We report here for the first time the initial assessment of the utility of CGP testing for patients with metastatic breast cancer under Japanese universal health insurance system. In the first 18 months after implementation of reimbursement for CGP tests, 310 CGP tests were conducted in our institute during the study period. Thirty-seven patients with metastatic breast cancer were tested, followed by pancreatic cancer and colorectal cancer. Actionable gene mutations were detected in 30 patients (85.7%), and participation in a clinical trial was recommended to 7 patients (20.0%). The drug was administered to only 2 patients (5.7%), as 3 patients (8.6%) had newly suspected germline pathological variants, and the results were subject to disclosure.
As for the current status of CGP testing under universal health insurance in Japan, 805 patients underwent CGP testing between June and October 2019, and it was reported that 10.9% of these patients were then treated based on their gene mutations (15). Furthermore, according to a report from 11 core hospitals for cancer genomic medicine, among the 747 cases in which CGP tests were conducted (from June 2019 to January 2020), 28 patients (3.7%) received genome-matched treatment (16). However, of these 28 patients treated according to their gene mutations, only 2 patients had breast cancer, and both were treated with an mTOR inhibitor for a PIK3CA mutation in that study (16). As such, under national health insurance in Japan, only approximately 10% of the patients who underwent CGP testing received a therapeutic drug targeted to their gene mutations.
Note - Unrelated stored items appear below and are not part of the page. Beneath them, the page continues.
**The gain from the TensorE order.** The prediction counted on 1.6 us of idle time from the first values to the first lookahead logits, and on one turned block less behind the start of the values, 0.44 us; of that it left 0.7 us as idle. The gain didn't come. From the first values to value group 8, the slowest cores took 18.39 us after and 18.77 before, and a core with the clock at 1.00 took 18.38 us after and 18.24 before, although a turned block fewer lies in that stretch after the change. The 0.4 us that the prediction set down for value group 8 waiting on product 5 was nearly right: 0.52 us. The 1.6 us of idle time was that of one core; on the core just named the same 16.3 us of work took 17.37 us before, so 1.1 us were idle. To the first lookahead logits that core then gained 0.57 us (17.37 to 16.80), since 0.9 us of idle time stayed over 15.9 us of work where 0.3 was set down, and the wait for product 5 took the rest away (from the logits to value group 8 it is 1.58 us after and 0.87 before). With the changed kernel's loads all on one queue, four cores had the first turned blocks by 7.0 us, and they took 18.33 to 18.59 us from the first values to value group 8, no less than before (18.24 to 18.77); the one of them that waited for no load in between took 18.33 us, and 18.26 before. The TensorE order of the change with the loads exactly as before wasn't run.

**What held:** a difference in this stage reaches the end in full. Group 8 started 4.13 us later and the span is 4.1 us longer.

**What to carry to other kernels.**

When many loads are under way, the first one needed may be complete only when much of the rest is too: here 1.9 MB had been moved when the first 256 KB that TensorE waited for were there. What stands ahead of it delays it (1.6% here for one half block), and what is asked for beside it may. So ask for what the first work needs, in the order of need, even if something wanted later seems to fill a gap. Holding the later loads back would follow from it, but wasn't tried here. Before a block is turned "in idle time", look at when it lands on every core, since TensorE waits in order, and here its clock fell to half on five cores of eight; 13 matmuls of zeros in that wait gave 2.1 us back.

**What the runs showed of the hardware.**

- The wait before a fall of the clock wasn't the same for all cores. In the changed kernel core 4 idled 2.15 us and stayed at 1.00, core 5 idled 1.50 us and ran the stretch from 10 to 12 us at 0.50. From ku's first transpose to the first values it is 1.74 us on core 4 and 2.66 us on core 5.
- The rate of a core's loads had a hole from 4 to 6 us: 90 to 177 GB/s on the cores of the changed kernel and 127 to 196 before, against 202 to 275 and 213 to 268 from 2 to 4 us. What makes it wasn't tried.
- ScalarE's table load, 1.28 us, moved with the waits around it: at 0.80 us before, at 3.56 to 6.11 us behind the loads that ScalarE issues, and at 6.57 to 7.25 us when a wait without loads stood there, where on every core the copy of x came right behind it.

This study identified several important issues regarding CGP testing under Japanese universal insurance system. The first issue is the low rate of drug accessibility due to disease progression after CGP testing. The second issue is that approximately 8% of patients died due to disease progression before the test results were disclosed; thus, the results of the CGP tests could not be explained.
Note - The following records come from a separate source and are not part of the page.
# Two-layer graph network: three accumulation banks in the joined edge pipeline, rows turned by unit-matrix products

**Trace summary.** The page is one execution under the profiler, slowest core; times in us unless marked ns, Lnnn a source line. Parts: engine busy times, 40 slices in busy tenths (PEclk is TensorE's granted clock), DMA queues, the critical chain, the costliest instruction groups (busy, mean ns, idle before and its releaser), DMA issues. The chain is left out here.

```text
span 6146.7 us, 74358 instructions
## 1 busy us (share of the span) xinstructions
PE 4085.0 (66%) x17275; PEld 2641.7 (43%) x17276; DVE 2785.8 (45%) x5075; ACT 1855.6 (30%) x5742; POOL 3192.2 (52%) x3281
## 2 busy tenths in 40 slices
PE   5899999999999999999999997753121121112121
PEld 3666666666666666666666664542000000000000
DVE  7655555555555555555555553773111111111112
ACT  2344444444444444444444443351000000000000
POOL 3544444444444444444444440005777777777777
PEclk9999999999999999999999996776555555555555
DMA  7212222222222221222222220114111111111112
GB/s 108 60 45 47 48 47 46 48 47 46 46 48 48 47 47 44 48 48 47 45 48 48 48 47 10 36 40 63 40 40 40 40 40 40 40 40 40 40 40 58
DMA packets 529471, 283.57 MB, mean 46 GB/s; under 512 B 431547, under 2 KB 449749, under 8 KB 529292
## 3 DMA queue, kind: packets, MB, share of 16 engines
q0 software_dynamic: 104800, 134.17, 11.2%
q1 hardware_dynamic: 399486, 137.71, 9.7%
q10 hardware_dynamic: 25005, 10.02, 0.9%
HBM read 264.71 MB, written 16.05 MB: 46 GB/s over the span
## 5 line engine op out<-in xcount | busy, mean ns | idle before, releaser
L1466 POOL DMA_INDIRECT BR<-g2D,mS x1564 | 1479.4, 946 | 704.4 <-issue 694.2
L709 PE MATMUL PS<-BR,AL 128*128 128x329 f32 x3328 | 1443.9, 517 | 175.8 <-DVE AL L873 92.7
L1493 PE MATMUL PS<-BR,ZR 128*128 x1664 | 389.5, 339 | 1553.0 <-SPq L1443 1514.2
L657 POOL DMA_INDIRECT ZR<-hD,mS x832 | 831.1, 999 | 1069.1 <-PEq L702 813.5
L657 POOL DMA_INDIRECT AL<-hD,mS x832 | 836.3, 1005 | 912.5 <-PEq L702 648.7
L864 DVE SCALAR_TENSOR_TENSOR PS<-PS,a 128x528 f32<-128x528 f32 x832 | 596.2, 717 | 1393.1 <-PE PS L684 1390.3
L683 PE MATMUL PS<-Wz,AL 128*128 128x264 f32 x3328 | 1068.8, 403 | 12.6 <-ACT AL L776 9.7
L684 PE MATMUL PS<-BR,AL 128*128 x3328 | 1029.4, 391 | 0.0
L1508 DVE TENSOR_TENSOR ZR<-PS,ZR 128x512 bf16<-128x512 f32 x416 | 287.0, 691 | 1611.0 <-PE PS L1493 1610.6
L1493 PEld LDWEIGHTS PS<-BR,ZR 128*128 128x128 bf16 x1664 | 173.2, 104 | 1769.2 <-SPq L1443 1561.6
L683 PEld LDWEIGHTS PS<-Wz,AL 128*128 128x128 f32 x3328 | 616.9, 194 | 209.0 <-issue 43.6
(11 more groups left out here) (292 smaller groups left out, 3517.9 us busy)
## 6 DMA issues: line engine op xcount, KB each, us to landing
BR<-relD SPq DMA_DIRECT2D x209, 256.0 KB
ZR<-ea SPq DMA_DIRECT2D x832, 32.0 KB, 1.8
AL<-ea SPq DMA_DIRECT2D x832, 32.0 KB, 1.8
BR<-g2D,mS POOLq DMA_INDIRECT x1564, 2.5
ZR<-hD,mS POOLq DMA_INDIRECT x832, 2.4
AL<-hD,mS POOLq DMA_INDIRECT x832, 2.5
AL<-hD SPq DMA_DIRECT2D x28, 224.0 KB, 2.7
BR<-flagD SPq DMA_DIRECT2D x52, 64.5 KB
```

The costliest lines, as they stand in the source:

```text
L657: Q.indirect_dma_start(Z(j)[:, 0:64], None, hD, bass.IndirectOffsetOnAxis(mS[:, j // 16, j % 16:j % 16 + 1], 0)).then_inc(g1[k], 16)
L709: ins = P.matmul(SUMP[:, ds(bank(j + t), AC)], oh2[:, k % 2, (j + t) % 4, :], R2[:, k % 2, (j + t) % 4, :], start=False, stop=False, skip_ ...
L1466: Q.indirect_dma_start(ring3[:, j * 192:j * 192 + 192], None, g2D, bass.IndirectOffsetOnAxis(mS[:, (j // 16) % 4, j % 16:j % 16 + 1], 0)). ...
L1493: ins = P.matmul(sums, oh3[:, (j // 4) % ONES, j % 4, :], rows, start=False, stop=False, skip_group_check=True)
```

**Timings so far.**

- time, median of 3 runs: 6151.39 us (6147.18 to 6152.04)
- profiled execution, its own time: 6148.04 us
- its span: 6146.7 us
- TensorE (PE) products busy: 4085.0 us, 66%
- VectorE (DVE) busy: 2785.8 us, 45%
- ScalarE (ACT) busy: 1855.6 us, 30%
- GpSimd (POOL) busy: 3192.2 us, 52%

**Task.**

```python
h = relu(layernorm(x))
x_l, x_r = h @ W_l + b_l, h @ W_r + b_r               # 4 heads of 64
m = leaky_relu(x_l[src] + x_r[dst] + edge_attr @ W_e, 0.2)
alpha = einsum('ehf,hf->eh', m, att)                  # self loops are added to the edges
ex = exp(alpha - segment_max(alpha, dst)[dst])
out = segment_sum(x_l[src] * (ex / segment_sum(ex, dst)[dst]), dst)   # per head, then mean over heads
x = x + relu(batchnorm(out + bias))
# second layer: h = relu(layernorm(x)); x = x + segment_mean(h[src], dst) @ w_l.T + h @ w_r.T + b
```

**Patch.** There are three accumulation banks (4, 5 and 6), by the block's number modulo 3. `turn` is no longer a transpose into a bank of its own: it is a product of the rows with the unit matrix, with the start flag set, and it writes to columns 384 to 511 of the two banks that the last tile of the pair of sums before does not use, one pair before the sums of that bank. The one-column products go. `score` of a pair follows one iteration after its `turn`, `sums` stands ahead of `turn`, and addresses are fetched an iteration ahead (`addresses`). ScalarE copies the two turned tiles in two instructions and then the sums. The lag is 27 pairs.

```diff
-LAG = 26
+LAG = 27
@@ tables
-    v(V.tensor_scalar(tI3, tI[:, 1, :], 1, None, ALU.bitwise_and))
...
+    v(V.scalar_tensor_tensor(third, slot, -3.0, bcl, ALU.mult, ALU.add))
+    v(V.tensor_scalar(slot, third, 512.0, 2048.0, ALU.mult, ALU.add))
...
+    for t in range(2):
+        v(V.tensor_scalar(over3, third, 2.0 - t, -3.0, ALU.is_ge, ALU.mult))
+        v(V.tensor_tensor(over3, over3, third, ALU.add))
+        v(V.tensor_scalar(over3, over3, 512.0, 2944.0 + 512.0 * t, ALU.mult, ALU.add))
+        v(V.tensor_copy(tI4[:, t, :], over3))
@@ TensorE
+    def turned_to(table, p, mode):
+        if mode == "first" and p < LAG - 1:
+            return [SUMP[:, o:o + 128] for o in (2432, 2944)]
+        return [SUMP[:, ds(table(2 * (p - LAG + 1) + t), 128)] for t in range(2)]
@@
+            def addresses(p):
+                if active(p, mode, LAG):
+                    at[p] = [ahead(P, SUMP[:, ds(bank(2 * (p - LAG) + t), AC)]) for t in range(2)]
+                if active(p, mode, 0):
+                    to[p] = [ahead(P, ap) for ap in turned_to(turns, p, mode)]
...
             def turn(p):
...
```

Possible causes of these issues include the indication and official pricing system of reimbursement of CGP testing covered by Japanese universal health insurance system. The indication for CGP testing covered by insurance in Japan is restricted to patients with advanced solid tumors exhibiting disease progression during standard therapy (including those expected to be completed) or patients for whom there are no appropriate standard treatments, including those with rare cancers and carcinoma of unknown primary origin (8–10). Furthermore, reimbursement for the cost of a CGP test is 560,000 yen, paid in two steps. The first reimbursement is 80,000 yen after applying for the informed consent for CGP testing and preparation of tumor samples. The second reimbursement of 480,000 yen is paid when the patient receives an explanation of the CGP test results after assessment by the molecular tumor board.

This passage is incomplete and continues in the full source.